Exercise instructions: Below are some records. Pull every line that contains the word "median".

↓↓↓

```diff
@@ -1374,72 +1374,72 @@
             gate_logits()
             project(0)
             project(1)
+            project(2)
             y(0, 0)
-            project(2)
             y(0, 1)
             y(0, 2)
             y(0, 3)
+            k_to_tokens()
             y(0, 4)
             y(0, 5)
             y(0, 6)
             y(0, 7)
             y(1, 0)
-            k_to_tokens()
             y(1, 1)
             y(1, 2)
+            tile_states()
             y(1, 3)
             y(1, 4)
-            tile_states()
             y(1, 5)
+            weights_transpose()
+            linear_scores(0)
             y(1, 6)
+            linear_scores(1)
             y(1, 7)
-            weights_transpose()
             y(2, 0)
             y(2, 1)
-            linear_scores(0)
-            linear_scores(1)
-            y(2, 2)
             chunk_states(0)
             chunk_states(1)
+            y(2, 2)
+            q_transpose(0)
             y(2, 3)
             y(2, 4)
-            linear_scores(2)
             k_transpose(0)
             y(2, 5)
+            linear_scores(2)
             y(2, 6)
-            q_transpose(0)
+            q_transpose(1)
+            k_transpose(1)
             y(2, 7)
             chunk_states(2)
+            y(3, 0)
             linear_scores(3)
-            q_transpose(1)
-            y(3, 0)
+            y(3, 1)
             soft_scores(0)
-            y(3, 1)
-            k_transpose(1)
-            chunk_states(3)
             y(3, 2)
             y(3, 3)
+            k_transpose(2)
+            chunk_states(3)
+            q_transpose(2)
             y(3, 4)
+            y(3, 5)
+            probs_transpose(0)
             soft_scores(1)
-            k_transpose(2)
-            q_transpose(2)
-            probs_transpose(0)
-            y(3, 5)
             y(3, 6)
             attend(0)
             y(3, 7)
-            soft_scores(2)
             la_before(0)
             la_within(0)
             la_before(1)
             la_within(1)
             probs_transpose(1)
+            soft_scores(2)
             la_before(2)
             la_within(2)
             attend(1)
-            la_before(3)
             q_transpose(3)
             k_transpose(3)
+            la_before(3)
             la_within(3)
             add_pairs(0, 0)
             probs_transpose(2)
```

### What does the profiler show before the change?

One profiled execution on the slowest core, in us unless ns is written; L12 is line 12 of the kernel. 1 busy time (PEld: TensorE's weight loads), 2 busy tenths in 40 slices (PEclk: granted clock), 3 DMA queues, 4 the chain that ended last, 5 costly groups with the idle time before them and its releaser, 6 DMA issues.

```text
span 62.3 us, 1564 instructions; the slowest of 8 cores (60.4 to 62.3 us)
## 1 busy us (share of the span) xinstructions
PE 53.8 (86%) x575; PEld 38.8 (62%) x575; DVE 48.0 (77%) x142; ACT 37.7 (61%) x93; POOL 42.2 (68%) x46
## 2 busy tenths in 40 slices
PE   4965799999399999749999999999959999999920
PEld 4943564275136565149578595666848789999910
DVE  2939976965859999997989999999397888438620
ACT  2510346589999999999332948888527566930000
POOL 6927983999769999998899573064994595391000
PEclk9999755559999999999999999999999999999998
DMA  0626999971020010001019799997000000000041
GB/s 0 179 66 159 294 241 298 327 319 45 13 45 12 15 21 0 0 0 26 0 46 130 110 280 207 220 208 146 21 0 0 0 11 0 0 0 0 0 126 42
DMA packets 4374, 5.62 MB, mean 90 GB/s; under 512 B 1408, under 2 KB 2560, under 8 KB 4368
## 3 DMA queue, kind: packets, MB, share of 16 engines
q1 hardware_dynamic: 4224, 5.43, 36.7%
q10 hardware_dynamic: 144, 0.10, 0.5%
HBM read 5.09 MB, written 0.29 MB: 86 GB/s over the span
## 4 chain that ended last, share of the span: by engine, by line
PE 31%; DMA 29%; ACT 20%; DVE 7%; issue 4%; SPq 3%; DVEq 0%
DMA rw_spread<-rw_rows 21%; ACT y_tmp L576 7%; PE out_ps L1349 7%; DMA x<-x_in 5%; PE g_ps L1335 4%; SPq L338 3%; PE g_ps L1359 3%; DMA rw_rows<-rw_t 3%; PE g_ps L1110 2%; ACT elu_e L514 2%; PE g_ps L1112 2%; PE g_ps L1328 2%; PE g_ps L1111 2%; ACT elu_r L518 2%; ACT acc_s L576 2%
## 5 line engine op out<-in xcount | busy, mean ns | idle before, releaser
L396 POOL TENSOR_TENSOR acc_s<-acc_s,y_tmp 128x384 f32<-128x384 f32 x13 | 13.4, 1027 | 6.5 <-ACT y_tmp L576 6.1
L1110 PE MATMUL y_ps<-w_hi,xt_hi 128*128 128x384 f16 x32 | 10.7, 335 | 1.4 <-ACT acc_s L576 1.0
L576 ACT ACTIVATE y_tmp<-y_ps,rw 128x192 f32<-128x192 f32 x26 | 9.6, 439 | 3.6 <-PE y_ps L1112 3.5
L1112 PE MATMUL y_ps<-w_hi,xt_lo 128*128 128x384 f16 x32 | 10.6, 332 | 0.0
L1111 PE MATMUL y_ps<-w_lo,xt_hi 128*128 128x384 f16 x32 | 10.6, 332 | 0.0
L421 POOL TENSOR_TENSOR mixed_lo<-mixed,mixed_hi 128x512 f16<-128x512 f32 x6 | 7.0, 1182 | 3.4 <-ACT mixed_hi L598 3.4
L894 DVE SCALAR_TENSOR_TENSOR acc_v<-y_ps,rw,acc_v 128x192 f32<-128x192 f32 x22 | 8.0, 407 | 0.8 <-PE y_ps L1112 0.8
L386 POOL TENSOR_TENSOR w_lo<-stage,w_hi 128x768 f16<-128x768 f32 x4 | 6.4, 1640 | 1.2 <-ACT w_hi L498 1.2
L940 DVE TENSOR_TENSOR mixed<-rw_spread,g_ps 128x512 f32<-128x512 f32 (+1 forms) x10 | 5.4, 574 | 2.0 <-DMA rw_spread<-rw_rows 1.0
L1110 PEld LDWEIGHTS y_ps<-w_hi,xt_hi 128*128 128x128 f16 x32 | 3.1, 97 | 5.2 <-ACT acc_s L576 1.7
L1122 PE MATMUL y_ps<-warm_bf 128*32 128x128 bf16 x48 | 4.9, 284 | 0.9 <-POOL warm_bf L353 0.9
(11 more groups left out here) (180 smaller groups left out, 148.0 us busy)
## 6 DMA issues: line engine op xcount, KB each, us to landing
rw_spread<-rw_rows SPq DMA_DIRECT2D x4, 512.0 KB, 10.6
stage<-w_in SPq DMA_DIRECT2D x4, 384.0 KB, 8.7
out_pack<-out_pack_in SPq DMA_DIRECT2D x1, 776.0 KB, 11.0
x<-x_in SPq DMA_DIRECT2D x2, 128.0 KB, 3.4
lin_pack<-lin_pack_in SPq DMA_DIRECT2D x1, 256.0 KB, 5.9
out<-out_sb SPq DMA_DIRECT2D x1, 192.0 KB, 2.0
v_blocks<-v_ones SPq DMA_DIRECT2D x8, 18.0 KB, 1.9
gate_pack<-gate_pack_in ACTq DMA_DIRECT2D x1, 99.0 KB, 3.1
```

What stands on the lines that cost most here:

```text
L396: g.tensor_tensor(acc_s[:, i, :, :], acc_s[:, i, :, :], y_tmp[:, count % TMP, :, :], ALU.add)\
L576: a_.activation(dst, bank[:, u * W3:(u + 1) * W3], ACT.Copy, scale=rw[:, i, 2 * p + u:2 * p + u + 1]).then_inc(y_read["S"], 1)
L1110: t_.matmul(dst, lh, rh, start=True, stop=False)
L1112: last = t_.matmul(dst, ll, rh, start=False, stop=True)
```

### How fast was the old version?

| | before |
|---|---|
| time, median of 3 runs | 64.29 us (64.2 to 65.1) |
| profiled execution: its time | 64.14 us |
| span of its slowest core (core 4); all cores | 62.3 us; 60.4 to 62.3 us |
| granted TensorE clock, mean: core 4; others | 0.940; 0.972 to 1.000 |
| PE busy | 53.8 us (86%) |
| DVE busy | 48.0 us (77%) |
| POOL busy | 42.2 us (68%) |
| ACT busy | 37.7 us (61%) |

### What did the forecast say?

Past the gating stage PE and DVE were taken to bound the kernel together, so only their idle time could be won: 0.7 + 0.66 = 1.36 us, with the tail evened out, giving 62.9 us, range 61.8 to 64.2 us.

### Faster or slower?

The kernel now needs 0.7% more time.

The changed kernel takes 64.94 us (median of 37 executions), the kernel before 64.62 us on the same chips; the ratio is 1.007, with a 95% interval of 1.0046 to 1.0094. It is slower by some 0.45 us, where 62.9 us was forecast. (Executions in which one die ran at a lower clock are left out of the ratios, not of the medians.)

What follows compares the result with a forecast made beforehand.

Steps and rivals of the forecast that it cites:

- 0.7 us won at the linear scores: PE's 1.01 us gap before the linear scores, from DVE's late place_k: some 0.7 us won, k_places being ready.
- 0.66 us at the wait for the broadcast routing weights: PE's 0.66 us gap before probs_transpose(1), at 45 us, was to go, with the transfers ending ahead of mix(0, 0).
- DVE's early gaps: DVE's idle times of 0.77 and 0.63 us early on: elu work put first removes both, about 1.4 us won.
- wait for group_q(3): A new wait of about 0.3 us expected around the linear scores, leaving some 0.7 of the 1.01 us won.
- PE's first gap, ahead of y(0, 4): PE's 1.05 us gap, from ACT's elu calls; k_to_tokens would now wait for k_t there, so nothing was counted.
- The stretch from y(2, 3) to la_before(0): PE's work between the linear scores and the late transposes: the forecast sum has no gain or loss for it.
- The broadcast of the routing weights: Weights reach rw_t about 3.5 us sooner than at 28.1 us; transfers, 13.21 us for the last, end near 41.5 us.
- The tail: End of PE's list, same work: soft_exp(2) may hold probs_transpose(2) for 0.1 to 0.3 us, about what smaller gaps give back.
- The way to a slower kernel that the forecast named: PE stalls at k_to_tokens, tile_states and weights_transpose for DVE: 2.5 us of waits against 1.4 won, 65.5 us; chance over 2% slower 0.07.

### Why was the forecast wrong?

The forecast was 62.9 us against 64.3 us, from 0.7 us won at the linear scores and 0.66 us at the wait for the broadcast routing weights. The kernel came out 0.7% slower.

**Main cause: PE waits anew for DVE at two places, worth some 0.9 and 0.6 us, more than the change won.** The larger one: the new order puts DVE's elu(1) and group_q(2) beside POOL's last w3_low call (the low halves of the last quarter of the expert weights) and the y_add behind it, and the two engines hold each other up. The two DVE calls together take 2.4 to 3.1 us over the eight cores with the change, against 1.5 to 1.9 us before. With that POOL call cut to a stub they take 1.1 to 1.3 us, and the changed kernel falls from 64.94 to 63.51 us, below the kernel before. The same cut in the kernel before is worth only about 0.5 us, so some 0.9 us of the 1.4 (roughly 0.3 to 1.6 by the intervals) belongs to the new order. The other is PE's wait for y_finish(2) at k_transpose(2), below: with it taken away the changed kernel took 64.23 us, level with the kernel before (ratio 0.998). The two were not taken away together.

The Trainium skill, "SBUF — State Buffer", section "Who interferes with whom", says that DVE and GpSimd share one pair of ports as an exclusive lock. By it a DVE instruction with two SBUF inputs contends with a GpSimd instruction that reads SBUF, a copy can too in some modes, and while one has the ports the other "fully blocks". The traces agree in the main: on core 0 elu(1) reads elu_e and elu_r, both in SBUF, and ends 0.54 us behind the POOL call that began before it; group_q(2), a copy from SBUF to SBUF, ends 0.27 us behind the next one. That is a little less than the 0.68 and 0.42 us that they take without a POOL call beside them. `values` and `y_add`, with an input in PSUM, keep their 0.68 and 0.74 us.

↑↑↑

Solution:
| time, median of 3 runs | 64.29 us (64.2 to 65.1) |
The changed kernel takes 64.94 us (median of 37 executions), the kernel before 64.62 us on the same chips; the ratio is 1.007, with a 95% interval of 1.0046 to 1.0094. It is slower by some 0.45 us, where 62.9 us was forecast. (Executions in which one die ran at a lower clock are left out of the ratios, not of the medians.)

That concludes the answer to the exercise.